DIM: Decentralized instant messaging

Contact Timothy Roscoe (troscoe@intel-research.net) if you have any questions about this project.

Instant Messaging Systems have actually been around for ages but have achieved huge popularity in the last few years.

Instant messaging implemented over PlanetLab has a number of advantages over existing solutions beyond the ability to flame other team members without AOL or MSN censoring your insults. In particular, messages can be generated by things other than human beings, and sent to things other than human beings. One can imagine implementing some plush-like features using IM, for instance, or having some PlanetLab events generate Instant Messages which are then sent to some combination of interested humans and software logging engines.

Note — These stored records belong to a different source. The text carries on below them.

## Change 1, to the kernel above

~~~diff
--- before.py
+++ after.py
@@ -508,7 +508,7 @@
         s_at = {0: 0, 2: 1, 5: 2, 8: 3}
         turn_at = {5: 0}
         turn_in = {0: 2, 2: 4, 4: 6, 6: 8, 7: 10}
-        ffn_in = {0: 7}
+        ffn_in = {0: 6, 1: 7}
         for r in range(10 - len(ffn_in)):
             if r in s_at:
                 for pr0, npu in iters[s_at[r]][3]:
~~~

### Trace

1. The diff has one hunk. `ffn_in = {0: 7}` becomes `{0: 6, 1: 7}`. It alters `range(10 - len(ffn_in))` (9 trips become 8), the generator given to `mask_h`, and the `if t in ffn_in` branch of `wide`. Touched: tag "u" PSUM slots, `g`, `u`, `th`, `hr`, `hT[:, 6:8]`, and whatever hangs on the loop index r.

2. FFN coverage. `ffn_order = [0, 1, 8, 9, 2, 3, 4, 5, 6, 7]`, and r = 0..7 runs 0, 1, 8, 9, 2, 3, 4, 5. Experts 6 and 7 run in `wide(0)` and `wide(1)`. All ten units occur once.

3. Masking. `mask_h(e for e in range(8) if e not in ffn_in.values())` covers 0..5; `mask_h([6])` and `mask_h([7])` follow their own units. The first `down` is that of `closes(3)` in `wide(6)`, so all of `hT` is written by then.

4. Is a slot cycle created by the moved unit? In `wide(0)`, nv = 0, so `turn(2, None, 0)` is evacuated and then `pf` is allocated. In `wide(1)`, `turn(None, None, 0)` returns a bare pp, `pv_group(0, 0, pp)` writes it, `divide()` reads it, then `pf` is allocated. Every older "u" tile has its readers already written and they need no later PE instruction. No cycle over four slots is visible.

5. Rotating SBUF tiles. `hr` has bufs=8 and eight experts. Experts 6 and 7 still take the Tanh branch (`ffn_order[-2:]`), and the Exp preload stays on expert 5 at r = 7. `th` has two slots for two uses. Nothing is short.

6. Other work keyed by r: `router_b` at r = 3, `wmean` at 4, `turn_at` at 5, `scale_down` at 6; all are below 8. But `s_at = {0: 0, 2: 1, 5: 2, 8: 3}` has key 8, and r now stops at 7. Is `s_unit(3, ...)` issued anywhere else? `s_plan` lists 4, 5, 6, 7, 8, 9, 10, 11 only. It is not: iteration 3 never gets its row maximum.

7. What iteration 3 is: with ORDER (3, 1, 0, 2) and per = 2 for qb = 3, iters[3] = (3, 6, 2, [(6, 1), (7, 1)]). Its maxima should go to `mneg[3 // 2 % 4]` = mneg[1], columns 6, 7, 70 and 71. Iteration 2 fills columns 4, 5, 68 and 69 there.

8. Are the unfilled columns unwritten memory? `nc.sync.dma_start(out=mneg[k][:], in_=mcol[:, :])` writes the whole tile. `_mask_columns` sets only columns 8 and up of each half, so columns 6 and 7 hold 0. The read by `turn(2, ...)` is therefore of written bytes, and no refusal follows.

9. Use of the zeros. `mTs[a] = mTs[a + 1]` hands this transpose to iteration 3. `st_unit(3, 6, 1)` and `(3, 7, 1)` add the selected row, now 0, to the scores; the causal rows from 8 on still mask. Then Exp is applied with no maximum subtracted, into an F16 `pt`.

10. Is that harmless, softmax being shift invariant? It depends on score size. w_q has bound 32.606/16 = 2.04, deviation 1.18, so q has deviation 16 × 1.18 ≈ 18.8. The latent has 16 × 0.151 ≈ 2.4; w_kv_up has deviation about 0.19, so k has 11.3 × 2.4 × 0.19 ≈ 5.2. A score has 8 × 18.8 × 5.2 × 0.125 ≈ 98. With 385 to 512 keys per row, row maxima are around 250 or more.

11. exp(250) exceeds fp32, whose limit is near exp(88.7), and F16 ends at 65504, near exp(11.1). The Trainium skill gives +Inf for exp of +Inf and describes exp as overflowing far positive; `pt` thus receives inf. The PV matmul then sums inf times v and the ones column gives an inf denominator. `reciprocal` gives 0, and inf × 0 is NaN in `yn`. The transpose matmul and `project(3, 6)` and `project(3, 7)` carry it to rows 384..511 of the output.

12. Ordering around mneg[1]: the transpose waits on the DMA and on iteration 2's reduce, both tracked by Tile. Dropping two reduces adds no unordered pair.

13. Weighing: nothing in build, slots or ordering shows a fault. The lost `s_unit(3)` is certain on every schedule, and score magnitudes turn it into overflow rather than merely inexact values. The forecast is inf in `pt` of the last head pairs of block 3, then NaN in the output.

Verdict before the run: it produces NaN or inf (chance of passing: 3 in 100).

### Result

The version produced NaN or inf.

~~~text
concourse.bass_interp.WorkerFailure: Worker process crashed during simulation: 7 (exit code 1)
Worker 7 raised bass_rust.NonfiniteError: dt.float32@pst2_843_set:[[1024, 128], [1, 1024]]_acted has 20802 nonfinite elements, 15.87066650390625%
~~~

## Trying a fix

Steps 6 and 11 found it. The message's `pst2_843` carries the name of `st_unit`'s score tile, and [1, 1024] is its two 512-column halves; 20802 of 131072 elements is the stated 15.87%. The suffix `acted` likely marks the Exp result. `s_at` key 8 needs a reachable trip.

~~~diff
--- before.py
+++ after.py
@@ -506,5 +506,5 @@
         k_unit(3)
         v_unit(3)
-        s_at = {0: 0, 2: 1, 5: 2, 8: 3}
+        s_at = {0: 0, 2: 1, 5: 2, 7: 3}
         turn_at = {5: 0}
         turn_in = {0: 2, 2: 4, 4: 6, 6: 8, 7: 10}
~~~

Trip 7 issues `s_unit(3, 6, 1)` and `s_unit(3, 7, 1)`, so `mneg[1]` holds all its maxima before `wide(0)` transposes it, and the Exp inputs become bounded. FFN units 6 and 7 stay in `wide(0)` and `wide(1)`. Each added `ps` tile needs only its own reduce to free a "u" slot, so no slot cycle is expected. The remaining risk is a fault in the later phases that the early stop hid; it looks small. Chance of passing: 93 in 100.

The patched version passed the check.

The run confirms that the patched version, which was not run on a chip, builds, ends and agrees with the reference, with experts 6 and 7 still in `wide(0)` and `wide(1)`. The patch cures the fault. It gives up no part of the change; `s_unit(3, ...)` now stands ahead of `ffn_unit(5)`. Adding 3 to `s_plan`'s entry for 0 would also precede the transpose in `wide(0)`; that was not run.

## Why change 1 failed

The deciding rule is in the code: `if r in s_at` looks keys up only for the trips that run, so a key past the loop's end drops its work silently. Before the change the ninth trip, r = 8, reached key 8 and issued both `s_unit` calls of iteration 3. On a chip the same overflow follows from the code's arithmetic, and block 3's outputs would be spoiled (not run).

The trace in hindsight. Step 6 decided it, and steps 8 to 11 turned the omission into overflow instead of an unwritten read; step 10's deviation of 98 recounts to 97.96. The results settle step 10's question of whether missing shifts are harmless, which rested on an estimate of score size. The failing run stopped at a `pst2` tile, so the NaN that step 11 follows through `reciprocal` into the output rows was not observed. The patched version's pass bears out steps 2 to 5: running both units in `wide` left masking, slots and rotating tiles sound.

Simply deploying Jabber servers on PlanetLab would give us a lot of this, but we can do better. User identifiers on Jabber are tied to a specific Jabber server domain (much like email addresses). By using a Distributed Hash Table to store rendezvous points for logged-in IM users, we can implement the Jabber protocol (or something like it) while allowing a user to connect to any server they like in a scalable manner.

This poses some problems for fault tolerance, since we can't afford to allow a user to become accessible if a single PlanetLab node falls down. Some kind of replication strategy for finding a user's rendezvous point is therefore required. It would also be useful to be able for users to select either a rendezvous point which is "close" to them (in terms of latency), or a server which is close, or both.

The goal of this project would be a workable, "any-server to any-client" (machine) instant messaging infrastructure over PlanetLab. Adopting an existing client-server protocol like Jabber allows existing clients to work and reduces the work on less interesting bits of the project - the meat of the task is in using a DHT to route messages to the right server at the right moment. Performance should be measured in terms of throughput, latency, and also time to recover from node failures, and how long it takes to move a client from one server to another.

A Steganographic Storage System

Contact Timothy Roscoe (troscoe@intel-research.net) if you have any questions about this project.

The Mnemosyne system provided steganographic storage of data. What does this mean?

Well, a traditional encrypting filing system makes it hard for an adversary to read the contents of files without a key. In contrast, a steganographic storage file system has the property that an adversary can't even determine the existence of files without the key. Steganographic systems are intended, among other things, to be resistant to "rubber hose cryptanalysis". It's not necessarily about hiding messages in pictures.

Mnemosyne provided steganographic properties by dispersing information into a large, wide-area distributed block store in a way that was hard for an adversary to predict or reconstruct, since the system was widely shared. This introduced a further problem of overwriting other peoples' data, since by definition user's could not afford to know where this was. This was addressed using erasure- or loss-codes.

Unfortunately, the source code to Mnemosyne is not available. This project would attempt to implement the basic functionality of such a system, using block stores on PlanetLab nodes. The goal is a system where users can connect to any set of nodes in the system, and route erasure-coded data anonymously to a pseudo-random sequence of block stores, possibly using a mix net.